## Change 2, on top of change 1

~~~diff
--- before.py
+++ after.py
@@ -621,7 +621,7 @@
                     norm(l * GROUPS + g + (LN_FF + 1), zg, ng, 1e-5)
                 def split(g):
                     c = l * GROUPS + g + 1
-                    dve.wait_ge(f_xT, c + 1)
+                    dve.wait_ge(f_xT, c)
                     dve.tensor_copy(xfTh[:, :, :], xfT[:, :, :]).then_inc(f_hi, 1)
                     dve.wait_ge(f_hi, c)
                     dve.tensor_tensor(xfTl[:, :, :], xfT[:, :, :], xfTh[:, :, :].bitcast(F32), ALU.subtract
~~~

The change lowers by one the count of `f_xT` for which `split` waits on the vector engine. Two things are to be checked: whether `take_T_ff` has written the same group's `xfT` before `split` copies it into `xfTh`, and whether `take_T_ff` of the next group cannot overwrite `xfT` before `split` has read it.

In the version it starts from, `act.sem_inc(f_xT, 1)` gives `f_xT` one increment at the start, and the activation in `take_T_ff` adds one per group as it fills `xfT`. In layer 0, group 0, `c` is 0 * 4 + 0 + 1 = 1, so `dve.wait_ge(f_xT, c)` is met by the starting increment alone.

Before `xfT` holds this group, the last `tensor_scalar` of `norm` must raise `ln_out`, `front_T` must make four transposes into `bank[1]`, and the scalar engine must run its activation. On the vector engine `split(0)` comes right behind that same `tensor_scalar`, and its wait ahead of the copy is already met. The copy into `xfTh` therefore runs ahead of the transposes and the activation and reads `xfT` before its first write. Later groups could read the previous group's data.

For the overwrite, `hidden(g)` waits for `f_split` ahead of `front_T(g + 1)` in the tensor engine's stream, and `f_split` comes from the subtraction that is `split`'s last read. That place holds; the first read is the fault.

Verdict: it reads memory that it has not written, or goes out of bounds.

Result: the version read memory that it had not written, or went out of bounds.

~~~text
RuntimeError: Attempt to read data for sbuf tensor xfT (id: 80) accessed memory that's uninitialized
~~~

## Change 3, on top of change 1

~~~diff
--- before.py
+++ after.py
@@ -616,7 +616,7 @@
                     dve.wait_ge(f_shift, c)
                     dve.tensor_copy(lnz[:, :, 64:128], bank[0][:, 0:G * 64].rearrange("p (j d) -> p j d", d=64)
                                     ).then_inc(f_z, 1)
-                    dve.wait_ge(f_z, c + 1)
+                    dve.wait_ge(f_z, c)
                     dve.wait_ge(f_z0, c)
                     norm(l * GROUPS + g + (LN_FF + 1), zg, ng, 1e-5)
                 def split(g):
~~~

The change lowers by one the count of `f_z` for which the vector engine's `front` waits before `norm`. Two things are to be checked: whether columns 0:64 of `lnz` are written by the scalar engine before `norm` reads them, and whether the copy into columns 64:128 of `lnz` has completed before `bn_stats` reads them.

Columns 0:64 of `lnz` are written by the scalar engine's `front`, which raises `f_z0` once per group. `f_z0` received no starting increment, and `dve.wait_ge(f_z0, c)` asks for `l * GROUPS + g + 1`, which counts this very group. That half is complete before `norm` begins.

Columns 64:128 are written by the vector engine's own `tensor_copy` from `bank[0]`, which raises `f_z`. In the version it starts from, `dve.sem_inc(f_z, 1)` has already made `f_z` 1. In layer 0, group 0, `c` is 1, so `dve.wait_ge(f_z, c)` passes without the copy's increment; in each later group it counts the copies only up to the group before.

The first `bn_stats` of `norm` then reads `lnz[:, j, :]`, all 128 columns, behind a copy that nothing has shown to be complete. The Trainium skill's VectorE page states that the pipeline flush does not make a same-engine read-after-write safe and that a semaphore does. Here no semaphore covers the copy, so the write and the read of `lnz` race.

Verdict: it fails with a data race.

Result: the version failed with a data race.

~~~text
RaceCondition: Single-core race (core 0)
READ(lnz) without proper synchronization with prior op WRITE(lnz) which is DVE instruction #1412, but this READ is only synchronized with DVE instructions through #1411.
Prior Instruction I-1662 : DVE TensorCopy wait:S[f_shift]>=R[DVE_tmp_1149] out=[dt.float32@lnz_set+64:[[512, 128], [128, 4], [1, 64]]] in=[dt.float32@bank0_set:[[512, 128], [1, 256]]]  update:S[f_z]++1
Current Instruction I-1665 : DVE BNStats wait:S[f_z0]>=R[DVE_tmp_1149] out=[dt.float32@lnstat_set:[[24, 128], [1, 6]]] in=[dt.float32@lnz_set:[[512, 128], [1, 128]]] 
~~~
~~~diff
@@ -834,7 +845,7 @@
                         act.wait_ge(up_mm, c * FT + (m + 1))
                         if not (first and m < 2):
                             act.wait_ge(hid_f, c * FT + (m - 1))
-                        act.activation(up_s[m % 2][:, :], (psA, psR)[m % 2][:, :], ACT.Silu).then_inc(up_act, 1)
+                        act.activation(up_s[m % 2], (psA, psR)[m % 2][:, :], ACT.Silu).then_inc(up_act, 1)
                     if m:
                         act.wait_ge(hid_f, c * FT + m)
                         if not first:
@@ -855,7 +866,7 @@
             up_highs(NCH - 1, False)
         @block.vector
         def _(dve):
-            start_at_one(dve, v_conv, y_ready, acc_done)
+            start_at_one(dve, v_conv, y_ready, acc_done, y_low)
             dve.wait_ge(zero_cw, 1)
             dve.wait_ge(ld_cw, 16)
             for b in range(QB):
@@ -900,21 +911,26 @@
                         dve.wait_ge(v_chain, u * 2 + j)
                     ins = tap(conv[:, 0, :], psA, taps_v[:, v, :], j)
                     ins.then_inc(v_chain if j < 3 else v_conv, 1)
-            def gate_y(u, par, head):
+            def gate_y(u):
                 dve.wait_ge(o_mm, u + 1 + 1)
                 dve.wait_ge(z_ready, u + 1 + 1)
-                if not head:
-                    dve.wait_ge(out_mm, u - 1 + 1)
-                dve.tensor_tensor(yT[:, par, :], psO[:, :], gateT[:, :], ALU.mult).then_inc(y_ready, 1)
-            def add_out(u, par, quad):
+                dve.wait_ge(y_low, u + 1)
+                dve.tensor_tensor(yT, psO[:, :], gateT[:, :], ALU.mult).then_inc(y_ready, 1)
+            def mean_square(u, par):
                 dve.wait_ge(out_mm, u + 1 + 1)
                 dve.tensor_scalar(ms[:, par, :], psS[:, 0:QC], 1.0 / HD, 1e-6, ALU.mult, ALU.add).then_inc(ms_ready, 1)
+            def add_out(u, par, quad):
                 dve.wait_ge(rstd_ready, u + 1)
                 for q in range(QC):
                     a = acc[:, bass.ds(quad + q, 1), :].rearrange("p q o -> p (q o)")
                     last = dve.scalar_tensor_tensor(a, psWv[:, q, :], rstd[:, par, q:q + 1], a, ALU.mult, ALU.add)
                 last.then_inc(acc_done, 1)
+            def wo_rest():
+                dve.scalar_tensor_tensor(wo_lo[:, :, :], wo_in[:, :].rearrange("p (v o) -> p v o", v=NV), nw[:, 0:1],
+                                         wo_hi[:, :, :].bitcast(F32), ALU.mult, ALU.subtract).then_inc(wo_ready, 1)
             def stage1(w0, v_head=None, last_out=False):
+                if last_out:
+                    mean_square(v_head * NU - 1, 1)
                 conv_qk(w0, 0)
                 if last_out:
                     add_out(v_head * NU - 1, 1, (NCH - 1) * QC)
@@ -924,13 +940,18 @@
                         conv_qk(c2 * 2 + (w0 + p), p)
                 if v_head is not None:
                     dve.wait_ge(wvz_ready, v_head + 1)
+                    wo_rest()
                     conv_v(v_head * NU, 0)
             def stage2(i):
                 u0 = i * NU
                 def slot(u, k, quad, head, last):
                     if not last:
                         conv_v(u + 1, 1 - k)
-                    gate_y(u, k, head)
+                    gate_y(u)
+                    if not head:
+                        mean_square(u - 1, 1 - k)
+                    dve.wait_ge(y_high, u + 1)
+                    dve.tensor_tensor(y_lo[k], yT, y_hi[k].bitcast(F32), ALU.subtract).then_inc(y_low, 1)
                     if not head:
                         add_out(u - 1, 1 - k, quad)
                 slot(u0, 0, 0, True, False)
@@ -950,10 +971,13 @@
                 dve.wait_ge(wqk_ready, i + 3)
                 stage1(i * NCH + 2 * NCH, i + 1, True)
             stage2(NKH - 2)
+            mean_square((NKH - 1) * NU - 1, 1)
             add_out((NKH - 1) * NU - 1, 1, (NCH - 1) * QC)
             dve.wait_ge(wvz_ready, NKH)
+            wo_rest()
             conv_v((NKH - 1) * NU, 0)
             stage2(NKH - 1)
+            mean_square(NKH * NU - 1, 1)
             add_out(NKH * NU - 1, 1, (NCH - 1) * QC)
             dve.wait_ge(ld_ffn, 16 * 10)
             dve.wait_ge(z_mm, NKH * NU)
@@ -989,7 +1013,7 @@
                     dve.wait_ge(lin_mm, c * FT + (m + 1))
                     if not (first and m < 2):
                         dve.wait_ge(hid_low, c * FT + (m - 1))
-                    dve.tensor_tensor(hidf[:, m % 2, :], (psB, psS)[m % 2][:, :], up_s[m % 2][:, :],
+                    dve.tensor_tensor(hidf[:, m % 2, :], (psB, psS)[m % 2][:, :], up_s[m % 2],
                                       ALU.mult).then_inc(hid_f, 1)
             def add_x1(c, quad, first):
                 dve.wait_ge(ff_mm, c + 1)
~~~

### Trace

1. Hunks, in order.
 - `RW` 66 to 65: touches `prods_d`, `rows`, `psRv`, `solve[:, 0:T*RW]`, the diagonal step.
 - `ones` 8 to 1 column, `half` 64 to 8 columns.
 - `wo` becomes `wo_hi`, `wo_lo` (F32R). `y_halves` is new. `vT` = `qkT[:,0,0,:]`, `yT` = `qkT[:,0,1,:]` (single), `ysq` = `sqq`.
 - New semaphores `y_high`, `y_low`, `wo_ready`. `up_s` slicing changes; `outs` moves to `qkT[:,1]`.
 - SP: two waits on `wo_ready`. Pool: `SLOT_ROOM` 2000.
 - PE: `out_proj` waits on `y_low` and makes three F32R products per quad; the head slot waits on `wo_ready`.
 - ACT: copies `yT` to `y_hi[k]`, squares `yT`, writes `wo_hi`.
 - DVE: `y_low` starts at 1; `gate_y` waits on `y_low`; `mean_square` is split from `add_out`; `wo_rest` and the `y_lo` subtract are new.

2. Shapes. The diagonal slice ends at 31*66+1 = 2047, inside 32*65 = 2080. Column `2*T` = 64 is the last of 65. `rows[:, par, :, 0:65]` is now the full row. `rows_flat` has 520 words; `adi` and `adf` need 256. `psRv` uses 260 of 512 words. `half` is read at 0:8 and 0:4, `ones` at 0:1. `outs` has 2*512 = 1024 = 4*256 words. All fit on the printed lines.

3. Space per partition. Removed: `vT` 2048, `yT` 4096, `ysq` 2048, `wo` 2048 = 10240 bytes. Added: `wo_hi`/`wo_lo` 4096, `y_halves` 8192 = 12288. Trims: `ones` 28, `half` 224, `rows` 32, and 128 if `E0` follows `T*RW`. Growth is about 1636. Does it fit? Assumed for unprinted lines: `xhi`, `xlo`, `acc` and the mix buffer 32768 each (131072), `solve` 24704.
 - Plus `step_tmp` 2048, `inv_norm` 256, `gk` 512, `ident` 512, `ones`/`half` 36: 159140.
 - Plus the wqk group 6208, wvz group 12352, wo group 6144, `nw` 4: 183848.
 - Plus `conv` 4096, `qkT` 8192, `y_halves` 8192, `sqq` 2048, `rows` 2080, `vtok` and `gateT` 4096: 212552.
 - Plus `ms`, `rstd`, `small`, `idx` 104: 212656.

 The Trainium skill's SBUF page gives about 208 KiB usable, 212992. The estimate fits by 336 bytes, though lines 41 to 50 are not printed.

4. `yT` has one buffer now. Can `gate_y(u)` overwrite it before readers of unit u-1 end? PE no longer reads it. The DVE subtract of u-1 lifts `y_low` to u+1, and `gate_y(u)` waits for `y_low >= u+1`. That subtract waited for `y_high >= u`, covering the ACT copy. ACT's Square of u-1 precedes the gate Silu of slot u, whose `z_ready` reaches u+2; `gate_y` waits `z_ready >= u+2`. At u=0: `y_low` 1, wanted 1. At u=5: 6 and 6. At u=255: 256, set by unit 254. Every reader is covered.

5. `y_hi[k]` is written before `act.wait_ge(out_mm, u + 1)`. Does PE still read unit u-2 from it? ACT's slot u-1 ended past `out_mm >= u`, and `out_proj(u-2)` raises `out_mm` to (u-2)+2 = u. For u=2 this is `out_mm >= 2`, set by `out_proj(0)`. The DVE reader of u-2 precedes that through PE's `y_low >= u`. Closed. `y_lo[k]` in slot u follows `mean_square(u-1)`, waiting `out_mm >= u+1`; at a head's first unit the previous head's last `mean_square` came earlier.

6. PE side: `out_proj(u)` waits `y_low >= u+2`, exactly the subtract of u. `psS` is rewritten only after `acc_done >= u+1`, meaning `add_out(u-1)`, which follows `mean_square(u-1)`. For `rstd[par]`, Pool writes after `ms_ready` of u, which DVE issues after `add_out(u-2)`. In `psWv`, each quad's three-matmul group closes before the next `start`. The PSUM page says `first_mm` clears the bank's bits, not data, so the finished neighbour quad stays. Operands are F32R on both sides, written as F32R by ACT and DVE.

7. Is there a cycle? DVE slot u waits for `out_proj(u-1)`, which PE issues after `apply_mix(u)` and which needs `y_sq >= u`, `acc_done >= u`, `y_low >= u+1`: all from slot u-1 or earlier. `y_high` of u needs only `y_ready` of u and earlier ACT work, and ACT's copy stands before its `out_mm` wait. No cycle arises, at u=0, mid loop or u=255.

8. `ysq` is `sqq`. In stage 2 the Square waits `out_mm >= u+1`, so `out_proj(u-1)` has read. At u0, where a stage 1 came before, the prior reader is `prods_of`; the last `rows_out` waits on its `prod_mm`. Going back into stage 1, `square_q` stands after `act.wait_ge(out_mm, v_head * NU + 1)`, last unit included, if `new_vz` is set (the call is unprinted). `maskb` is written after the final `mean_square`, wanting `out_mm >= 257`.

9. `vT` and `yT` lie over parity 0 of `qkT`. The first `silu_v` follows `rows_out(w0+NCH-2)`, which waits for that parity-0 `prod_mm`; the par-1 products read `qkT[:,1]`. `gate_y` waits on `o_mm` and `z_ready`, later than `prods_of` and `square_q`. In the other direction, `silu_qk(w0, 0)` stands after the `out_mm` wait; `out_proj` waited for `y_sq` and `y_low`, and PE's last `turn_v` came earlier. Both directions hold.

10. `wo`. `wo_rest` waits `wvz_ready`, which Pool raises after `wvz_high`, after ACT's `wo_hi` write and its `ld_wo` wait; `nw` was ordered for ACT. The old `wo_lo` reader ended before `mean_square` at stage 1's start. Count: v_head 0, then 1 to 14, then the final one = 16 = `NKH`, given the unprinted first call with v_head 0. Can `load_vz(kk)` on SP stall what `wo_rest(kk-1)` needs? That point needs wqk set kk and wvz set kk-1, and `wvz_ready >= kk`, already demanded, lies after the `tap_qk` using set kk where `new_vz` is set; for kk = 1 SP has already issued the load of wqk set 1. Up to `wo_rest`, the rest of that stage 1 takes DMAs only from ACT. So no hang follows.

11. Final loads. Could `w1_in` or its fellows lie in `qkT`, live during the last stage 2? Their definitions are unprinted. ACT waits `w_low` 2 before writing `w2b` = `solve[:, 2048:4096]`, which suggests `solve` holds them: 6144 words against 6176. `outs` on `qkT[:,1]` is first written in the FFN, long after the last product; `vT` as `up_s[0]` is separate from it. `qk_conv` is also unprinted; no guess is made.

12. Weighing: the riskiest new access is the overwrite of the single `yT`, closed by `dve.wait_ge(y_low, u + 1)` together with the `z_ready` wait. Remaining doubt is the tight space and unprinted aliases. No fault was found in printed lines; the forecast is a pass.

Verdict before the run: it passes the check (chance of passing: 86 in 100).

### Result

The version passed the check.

## TASK DETAILS
Repeat word for word the lines above that run from the line containing "to 8 columns." through the line containing "2. Shapes. The", both ends included, and nothing else.

## ANSWER BOX
 - `ones` 8 to 1 column, `half` 64 to 8 columns.
 - `wo` becomes `wo_hi`, `wo_lo` (F32R). `y_halves` is new. `vT` = `qkT[:,0,0,:]`, `yT` = `qkT[:,0,1,:]` (single), `ysq` = `sqq`.
 - New semaphores `y_high`, `y_low`, `wo_ready`. `up_s` slicing changes; `outs` moves to `qkT[:,1]`.
 - SP: two waits on `wo_ready`. Pool: `SLOT_ROOM` 2000.
 - PE: `out_proj` waits on `y_low` and makes three F32R products per quad; the head slot waits on `wo_ready`.
 - ACT: copies `yT` to `y_hi[k]`, squares `yT`, writes `wo_hi`.
 - DVE: `y_low` starts at 1; `gate_y` waits on `y_low`; `mean_square` is split from `add_out`; `wo_rest` and the `y_lo` subtract are new.

2. Shapes. The diagonal slice ends at 31*66+1 = 2047, inside 32*65 = 2080. Column `2*T` = 64 is the last of 65. `rows[:, par, :, 0:65]` is now the full row. `rows_flat` has 520 words; `adi` and `adf` need 256. `psRv` uses 260 of 512 words. `half` is read at 0:8 and 0:4, `ones` at 0:1. `outs` has 2*512 = 1024 = 4*256 words. All fit on the printed lines.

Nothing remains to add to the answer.